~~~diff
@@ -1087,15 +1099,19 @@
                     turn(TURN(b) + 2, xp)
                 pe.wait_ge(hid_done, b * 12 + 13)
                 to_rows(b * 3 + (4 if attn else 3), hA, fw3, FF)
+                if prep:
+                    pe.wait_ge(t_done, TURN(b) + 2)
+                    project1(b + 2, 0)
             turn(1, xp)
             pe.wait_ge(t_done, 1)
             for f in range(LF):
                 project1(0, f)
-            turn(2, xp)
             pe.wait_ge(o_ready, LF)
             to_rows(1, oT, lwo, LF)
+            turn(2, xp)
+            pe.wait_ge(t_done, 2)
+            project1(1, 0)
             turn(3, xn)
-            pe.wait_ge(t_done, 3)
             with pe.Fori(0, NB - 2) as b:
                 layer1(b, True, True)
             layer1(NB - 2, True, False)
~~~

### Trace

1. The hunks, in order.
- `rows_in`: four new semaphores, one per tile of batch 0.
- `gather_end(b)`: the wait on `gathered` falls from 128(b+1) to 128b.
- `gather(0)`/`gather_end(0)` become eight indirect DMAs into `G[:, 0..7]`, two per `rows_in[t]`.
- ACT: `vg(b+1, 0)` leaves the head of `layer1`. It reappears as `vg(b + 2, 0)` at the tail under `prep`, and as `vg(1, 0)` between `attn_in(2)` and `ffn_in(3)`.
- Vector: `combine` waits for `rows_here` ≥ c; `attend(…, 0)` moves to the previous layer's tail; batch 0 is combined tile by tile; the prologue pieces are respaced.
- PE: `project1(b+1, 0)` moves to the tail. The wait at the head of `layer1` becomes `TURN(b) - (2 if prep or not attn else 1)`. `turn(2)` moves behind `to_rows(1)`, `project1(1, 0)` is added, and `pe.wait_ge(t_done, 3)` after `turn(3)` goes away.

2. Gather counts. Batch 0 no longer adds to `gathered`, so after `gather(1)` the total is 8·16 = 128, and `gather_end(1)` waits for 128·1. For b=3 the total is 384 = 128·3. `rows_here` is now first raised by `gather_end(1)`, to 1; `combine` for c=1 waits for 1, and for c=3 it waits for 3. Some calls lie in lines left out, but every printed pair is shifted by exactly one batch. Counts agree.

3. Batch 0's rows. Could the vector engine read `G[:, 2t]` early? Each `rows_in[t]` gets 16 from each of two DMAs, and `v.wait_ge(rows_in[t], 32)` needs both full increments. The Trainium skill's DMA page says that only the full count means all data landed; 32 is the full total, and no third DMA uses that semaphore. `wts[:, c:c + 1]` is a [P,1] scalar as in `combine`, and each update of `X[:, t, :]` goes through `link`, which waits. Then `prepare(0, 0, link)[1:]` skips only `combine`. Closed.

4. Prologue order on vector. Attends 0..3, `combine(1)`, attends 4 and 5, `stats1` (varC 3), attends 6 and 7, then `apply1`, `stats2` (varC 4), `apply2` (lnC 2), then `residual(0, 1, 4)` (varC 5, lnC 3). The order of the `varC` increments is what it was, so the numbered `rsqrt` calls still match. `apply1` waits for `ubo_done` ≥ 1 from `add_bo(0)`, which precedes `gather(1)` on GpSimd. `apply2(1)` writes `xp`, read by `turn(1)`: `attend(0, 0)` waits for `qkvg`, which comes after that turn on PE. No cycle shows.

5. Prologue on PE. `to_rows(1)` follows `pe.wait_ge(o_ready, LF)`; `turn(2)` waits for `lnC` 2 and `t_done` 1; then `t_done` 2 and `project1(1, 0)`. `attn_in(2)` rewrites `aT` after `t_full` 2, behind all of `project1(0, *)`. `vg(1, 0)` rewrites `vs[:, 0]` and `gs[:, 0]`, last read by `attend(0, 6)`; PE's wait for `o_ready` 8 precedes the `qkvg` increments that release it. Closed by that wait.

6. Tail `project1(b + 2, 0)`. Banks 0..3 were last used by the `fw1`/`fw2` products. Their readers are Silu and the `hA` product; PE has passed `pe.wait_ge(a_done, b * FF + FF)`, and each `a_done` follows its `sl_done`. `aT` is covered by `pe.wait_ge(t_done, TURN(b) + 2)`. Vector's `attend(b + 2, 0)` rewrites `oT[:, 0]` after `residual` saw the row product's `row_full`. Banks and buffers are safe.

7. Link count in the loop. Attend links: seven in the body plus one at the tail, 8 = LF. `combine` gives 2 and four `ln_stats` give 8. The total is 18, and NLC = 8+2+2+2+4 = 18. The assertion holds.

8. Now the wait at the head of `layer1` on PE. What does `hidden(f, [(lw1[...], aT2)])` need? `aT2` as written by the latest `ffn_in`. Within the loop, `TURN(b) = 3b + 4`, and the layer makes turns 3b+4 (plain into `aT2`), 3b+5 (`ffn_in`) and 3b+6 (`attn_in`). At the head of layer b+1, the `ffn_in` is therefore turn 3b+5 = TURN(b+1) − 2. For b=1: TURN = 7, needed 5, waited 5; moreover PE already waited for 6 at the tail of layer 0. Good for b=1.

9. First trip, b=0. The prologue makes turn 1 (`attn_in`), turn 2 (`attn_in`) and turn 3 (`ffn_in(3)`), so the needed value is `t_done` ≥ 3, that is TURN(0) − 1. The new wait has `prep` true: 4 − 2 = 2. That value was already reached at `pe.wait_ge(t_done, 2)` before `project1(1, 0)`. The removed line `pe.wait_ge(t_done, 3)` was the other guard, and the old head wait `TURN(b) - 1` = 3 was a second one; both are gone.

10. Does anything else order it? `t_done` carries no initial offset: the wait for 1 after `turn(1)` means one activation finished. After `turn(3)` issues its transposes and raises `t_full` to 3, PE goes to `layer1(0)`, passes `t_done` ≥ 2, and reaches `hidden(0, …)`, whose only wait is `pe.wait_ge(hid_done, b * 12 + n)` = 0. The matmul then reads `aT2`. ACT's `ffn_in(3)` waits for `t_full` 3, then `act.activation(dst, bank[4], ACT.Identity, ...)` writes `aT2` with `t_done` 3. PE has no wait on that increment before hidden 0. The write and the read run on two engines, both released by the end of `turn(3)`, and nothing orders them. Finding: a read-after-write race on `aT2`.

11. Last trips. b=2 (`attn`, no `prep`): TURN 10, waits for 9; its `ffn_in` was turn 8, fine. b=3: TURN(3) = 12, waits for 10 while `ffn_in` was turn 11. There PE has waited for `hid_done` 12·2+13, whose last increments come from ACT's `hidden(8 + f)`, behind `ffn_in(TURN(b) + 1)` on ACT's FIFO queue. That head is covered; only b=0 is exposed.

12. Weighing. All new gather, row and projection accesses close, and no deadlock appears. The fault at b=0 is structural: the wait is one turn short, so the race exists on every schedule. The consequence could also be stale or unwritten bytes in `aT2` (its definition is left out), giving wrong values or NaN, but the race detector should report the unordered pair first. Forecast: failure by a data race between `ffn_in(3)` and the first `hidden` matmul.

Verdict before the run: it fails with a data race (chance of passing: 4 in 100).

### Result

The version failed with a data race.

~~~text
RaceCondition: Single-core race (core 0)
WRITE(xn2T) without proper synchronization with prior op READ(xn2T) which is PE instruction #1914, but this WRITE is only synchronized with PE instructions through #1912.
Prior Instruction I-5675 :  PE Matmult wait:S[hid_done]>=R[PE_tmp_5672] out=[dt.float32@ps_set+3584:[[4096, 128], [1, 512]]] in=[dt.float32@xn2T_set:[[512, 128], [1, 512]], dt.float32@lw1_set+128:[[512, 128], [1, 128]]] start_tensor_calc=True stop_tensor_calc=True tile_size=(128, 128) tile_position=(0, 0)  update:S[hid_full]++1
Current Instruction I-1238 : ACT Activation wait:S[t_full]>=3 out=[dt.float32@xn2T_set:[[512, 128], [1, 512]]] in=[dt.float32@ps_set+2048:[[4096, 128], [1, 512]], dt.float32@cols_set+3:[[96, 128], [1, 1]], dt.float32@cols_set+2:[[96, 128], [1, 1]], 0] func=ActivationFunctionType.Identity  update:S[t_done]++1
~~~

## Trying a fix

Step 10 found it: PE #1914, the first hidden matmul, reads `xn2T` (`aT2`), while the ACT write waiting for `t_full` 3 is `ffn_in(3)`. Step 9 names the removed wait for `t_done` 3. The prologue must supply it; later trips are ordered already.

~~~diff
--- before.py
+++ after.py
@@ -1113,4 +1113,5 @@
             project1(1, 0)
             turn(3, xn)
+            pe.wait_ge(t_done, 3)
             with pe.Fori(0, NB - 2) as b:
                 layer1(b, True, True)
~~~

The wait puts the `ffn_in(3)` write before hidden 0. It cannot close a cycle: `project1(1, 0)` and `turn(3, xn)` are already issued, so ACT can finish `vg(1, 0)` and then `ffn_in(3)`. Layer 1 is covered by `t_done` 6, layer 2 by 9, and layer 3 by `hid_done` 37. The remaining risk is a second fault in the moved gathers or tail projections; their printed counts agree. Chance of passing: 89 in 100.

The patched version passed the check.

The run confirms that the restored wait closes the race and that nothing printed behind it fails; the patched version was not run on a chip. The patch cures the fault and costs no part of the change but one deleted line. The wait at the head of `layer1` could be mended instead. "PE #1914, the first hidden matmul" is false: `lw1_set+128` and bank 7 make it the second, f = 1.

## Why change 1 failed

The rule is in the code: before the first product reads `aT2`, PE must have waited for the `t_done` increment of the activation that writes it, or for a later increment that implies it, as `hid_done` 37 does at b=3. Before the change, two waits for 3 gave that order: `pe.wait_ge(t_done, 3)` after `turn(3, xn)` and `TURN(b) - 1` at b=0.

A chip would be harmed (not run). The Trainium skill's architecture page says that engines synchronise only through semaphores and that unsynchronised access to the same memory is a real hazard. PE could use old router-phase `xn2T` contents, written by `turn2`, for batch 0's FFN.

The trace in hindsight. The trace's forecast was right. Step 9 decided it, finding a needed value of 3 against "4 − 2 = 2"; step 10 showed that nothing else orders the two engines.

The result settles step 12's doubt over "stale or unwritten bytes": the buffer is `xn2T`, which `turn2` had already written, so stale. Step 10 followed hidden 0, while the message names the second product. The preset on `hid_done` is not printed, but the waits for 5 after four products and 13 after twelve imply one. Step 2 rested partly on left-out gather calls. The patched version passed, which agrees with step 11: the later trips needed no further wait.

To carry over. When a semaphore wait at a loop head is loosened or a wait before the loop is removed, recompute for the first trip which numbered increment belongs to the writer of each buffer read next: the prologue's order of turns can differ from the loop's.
= = = =
Task objective
Can you repeat, word for word, every line above from the one containing "Verdict before the" down to the one containing "WRITE(xn2T) without proper", including both?

Result below
Verdict before the run: it fails with a data race (chance of passing: 4 in 100).

### Result

The version failed with a data race.

~~~text
RaceCondition: Single-core race (core 0)
WRITE(xn2T) without proper synchronization with prior op READ(xn2T) which is PE instruction #1914, but this WRITE is only synchronized with PE instructions through #1912.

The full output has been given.